Output only the lines below that start at the line containing "- 3.2 us forecast: Whole" and end at the line containing "- delayed evictions", with both ends kept.

------ Records shown ------

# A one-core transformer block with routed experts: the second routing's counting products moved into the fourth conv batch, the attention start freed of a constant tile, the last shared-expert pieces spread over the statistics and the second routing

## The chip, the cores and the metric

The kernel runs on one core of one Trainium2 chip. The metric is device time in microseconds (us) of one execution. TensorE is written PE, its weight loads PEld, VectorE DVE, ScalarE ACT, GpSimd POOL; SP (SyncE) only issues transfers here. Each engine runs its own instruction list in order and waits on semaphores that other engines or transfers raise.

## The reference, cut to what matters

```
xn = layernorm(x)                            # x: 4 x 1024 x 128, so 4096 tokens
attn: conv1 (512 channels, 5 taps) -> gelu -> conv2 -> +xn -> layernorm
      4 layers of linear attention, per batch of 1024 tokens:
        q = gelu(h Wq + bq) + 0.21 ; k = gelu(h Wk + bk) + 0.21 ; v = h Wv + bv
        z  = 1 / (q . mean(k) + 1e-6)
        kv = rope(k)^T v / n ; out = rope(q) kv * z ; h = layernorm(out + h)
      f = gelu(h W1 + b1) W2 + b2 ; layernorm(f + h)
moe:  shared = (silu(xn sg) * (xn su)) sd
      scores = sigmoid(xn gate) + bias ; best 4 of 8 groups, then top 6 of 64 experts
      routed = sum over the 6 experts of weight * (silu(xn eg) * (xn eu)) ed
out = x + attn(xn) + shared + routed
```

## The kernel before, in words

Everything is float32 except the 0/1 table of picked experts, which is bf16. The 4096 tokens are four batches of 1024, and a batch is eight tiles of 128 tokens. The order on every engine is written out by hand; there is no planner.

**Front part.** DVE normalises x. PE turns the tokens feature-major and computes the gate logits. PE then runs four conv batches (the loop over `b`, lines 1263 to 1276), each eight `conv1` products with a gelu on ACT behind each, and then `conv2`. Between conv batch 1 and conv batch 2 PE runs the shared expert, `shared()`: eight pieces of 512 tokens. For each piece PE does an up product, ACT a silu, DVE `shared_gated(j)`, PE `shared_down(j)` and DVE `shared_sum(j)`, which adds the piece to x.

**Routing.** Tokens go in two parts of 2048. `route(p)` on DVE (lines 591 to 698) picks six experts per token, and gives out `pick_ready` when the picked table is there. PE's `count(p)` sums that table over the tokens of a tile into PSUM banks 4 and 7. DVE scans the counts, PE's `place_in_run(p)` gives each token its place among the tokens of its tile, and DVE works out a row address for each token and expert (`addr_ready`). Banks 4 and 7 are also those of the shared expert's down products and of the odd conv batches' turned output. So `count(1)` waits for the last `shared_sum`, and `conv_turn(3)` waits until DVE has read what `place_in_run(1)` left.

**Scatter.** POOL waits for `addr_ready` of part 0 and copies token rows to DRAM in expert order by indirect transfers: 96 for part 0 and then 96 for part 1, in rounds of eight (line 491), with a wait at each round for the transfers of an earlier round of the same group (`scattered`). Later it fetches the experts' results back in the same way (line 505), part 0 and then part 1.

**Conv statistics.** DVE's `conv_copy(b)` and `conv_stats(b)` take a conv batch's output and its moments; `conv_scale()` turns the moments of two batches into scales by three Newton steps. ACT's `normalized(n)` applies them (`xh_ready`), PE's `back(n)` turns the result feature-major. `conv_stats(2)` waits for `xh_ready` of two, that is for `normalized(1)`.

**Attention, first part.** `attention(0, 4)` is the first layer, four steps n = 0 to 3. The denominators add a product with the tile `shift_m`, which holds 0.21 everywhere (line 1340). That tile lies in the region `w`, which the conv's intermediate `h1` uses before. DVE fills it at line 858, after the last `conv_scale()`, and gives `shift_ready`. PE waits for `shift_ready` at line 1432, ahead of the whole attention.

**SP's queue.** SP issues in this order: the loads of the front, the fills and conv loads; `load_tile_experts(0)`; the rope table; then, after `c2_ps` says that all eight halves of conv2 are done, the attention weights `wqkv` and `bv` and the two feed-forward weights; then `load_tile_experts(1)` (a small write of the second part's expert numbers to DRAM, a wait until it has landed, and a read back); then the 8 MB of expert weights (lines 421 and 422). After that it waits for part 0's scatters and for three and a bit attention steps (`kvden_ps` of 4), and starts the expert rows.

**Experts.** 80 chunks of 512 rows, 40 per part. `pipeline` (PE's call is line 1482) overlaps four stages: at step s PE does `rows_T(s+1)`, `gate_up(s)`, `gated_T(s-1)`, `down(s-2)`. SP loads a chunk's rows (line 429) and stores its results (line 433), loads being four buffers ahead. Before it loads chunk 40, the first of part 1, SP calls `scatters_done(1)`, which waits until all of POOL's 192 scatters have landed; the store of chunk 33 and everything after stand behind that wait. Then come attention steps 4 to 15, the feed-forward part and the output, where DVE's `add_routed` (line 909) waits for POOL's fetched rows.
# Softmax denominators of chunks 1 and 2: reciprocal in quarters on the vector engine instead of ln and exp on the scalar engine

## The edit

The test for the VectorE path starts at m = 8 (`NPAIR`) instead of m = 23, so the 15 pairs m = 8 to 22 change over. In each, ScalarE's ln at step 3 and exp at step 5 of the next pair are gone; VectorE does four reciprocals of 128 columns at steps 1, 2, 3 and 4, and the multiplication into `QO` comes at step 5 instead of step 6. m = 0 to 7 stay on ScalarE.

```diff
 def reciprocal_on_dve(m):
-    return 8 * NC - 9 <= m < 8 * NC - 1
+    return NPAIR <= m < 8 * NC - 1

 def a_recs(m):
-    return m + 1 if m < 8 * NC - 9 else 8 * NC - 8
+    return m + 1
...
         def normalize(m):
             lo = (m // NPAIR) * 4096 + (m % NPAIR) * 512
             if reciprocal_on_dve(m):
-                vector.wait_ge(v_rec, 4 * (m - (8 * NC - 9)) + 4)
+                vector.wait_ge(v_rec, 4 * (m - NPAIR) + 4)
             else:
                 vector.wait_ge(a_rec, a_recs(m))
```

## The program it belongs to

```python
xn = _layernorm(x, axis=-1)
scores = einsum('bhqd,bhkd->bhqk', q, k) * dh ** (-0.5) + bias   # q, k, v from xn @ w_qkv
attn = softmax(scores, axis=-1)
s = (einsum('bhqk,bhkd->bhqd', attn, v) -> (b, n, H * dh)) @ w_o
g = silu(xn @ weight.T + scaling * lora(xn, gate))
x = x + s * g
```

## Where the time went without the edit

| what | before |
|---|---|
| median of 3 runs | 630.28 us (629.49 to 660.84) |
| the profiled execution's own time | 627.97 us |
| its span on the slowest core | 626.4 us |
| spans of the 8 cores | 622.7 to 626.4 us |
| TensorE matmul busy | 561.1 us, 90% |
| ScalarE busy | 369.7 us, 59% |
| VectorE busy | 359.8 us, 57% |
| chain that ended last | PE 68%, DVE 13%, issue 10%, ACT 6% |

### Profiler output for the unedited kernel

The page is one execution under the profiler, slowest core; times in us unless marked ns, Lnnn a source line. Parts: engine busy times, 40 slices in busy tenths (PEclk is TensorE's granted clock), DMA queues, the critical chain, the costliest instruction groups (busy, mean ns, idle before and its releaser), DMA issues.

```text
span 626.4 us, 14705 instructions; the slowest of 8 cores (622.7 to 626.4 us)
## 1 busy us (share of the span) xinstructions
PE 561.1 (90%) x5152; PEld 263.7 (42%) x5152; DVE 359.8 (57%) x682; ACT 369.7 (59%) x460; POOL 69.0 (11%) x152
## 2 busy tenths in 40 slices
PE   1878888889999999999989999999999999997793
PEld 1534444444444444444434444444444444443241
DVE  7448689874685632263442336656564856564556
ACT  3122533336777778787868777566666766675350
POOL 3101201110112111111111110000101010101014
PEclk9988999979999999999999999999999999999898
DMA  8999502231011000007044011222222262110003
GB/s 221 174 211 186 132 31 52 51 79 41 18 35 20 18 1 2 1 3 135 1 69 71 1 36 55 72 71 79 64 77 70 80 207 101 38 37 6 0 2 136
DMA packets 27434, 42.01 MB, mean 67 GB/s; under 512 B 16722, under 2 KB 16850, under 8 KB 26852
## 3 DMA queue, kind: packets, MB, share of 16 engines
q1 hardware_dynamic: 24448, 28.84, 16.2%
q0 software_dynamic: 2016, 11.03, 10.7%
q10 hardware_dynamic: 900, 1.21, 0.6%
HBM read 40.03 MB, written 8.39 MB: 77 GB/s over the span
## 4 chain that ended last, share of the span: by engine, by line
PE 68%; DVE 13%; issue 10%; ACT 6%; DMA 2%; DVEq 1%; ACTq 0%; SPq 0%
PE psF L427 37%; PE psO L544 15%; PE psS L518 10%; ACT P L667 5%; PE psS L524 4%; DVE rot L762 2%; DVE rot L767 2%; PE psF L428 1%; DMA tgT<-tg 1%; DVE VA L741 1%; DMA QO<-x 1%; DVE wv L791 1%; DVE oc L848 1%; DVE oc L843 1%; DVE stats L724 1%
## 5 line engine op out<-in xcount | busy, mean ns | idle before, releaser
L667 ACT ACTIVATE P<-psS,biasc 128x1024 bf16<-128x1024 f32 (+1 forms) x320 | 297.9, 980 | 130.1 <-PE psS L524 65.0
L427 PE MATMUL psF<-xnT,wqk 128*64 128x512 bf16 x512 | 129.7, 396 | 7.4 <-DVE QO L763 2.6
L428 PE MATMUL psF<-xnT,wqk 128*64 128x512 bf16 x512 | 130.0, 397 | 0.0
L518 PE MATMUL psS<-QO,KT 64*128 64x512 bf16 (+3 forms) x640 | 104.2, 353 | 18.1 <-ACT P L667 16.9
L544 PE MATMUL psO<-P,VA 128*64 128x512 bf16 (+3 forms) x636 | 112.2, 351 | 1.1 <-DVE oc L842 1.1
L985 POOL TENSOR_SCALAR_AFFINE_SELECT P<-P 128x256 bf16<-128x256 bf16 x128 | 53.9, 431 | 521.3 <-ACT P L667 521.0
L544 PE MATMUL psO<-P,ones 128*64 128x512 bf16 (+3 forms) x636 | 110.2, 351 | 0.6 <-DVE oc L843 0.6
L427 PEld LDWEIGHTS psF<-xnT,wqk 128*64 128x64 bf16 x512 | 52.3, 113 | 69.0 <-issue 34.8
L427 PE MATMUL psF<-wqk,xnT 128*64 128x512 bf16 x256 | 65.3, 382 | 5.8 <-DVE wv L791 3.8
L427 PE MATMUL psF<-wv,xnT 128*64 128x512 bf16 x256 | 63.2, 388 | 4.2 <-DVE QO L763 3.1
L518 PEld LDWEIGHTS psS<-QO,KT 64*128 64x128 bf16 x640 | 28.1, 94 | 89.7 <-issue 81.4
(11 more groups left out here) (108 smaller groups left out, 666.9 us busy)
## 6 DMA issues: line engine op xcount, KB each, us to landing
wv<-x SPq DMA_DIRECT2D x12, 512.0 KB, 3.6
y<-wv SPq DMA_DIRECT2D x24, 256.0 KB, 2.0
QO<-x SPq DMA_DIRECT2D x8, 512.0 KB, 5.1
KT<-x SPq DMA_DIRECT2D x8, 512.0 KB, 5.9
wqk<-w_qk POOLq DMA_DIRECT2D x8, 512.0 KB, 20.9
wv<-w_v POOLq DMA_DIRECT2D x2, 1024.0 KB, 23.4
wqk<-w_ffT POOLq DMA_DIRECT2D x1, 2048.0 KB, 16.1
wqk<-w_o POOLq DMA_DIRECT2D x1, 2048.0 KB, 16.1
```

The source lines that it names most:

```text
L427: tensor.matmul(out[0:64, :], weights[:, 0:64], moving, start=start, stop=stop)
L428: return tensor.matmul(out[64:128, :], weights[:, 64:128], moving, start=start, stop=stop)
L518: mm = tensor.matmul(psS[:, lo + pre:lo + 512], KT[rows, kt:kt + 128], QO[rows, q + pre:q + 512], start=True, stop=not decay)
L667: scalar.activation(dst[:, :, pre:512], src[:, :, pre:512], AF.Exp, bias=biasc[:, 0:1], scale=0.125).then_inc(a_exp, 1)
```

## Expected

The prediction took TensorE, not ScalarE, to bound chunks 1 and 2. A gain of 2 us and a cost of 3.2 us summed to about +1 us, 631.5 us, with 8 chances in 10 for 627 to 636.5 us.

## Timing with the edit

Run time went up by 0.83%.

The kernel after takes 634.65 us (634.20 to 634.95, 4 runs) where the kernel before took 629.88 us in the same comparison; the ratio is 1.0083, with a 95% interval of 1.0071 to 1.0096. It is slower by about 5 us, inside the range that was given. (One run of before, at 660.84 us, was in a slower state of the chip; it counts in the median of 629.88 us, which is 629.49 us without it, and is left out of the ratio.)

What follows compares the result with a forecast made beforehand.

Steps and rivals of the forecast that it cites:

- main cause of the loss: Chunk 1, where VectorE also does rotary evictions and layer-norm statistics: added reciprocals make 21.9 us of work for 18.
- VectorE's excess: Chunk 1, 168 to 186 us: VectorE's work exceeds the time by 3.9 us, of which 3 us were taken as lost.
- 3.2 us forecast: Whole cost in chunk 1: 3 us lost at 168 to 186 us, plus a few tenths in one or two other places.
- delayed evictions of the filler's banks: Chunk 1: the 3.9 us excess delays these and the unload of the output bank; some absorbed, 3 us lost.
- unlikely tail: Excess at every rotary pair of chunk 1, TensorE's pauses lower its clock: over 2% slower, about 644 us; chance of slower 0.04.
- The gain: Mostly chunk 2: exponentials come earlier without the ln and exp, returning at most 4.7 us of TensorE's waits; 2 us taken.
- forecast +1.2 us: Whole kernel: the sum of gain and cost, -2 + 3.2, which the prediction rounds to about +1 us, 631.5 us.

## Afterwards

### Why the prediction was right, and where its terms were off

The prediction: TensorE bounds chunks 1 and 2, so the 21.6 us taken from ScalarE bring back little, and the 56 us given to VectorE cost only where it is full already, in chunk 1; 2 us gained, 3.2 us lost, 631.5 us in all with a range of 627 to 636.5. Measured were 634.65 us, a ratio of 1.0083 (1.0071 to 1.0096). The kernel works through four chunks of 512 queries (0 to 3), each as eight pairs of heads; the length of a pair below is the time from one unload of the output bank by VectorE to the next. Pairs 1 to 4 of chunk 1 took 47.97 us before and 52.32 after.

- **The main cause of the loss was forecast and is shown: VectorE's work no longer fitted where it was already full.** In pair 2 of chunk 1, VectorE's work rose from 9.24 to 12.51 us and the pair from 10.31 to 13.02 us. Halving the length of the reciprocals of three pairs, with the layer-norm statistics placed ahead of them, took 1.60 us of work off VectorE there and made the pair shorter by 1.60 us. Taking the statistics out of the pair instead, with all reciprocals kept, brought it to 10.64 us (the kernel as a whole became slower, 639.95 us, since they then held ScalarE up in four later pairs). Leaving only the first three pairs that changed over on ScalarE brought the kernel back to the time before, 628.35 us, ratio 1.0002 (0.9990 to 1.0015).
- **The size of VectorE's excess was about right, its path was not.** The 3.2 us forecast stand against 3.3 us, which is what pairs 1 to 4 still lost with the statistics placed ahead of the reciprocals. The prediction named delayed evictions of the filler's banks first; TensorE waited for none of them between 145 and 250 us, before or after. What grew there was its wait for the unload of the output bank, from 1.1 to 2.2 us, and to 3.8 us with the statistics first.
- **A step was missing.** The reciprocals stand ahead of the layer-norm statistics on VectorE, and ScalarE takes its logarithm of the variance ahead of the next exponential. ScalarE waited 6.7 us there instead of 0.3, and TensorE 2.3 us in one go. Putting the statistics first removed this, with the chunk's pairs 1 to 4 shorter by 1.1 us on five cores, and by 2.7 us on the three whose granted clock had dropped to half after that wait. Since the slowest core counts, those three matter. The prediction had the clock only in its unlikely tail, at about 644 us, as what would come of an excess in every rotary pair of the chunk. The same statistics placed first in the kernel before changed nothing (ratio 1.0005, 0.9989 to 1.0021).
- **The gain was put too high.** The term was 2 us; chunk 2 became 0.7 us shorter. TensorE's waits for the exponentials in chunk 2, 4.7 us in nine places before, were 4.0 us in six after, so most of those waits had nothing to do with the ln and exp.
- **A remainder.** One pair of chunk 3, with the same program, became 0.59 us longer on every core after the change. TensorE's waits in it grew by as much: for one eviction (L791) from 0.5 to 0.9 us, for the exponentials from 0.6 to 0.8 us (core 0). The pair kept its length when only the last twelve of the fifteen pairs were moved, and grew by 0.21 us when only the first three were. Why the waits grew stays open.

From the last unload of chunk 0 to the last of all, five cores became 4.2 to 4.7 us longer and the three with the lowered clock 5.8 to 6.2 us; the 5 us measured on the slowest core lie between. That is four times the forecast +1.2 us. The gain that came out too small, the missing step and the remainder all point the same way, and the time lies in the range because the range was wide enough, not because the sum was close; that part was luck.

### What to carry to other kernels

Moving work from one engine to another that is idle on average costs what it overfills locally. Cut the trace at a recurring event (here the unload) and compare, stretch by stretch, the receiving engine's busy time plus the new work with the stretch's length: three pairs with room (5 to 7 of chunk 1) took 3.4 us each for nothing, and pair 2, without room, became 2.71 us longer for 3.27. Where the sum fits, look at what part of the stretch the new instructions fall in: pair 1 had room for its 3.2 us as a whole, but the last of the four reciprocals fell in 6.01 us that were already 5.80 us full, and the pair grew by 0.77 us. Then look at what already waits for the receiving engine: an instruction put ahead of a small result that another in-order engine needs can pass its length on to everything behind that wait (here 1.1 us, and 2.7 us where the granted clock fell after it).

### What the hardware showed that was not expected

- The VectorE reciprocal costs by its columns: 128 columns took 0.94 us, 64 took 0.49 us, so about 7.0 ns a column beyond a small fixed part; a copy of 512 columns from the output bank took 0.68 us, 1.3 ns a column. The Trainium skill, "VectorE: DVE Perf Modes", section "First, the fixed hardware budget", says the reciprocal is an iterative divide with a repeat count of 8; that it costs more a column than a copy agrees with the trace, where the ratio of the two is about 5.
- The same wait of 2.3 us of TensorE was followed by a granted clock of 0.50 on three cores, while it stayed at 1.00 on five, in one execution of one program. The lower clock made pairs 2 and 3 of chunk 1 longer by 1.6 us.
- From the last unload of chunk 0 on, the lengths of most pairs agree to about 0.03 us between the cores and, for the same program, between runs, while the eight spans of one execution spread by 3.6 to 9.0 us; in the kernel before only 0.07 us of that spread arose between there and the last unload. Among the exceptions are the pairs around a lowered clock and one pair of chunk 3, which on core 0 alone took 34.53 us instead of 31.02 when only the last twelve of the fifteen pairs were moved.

------

_Solution to this problem_.
- 3.2 us forecast: Whole cost in chunk 1: 3 us lost at 168 to 186 us, plus a few tenths in one or two other places.
- delayed evictions of the filler's banks: Chunk 1: the 3.9 us excess delays these and the unload of the output bank; some absorbed, 3 us lost.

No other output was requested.